A basis for a finite topology. I am preparing for my first course in Topology.  I read a lot of confusing articles about the correspondence between the number of topologies on a finite set X and the number of preorders on X.  A preorder on a set X is a binary relation on X that is reflexive and transitive.  I would like to know if the following statement is true.:
A basis for a topology on a finite set X is the collection of sets: 
{ {y|y is in every open set containing x}|x in X }.  In other words, given a finite topology we can form a basis by finding the intersection of all open sets containing x for each x in X.  We may need to delete some duplicate sets.  Then the statement would imply that an upperbound for the minimum number of basis elements is the cardinality of X. 
 A: Yes, you are correct. The weight of a topology is the smallest cardinality for a basis.
Your argument proves that the weight of a topology on a finite set $X$ is always less than or equal to $|X|$.
I don't see the relevance of your first paragraph though.
A: Yes, define $O_x = \cap \{O \in \mathcal{T}: x \in O \}$ for every $x \in X$ which is well-defined for any finite topology (in particular if $X$ is finite). This is the minimal base for the topology $\mathcal{T}$, for obvious reasons (any base must contain all $O_x$, and these sets certainly form a base almost by definition. This indeed shows that $w(X) \le \left|X\right|$. 
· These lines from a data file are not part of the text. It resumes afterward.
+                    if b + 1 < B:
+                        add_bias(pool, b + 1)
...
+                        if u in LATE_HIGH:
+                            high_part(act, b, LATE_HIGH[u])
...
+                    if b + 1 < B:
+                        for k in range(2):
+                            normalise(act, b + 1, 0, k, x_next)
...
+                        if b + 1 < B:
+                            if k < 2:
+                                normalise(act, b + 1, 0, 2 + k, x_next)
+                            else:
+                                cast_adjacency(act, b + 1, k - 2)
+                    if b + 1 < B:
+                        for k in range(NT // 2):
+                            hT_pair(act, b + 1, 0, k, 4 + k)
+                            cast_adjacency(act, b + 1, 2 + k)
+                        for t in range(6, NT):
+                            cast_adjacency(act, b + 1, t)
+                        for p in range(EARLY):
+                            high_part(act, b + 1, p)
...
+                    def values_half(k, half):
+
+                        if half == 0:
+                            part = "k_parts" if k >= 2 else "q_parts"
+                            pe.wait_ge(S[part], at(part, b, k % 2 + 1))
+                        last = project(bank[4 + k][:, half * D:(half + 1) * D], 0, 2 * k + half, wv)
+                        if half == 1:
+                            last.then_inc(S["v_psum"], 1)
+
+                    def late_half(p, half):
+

As to the relation with the pre-order statement: if we have a topology then $x \le y$ iff $x \in \overline{\{y\}}$ is a pre-order, as clearly $x \in \{x\} \subseteq \overline{\{x\}}$ so that $x \le x$ and if $x \le y$ and $y \le z$ we have $\{y\} \subseteq \overline{\{z\}} (\text{from } y \le z)$, so $\overline{\{y\}} \subseteq \overline{\overline{\{z\}}}= \overline{\{z\}}$, and as $x \in \overline{\{y\}}$ we have $x \in \overline{\{z\}}$ and so $x \le z$, giving transitivity. Now by definition $x \in \overline{\{y\}}$ iff $x$ is in all open sets that contain $y$, so $x \le y$ iff $x \in O_y$, by definition of $O_y$, and then we also have $O_x \subseteq O_y$, as $O_y$ is then one of the open sets that contains $x$ and $O_x$ is the minimal such set. So this pre-order is also reflected in this minimal base, by inclusion.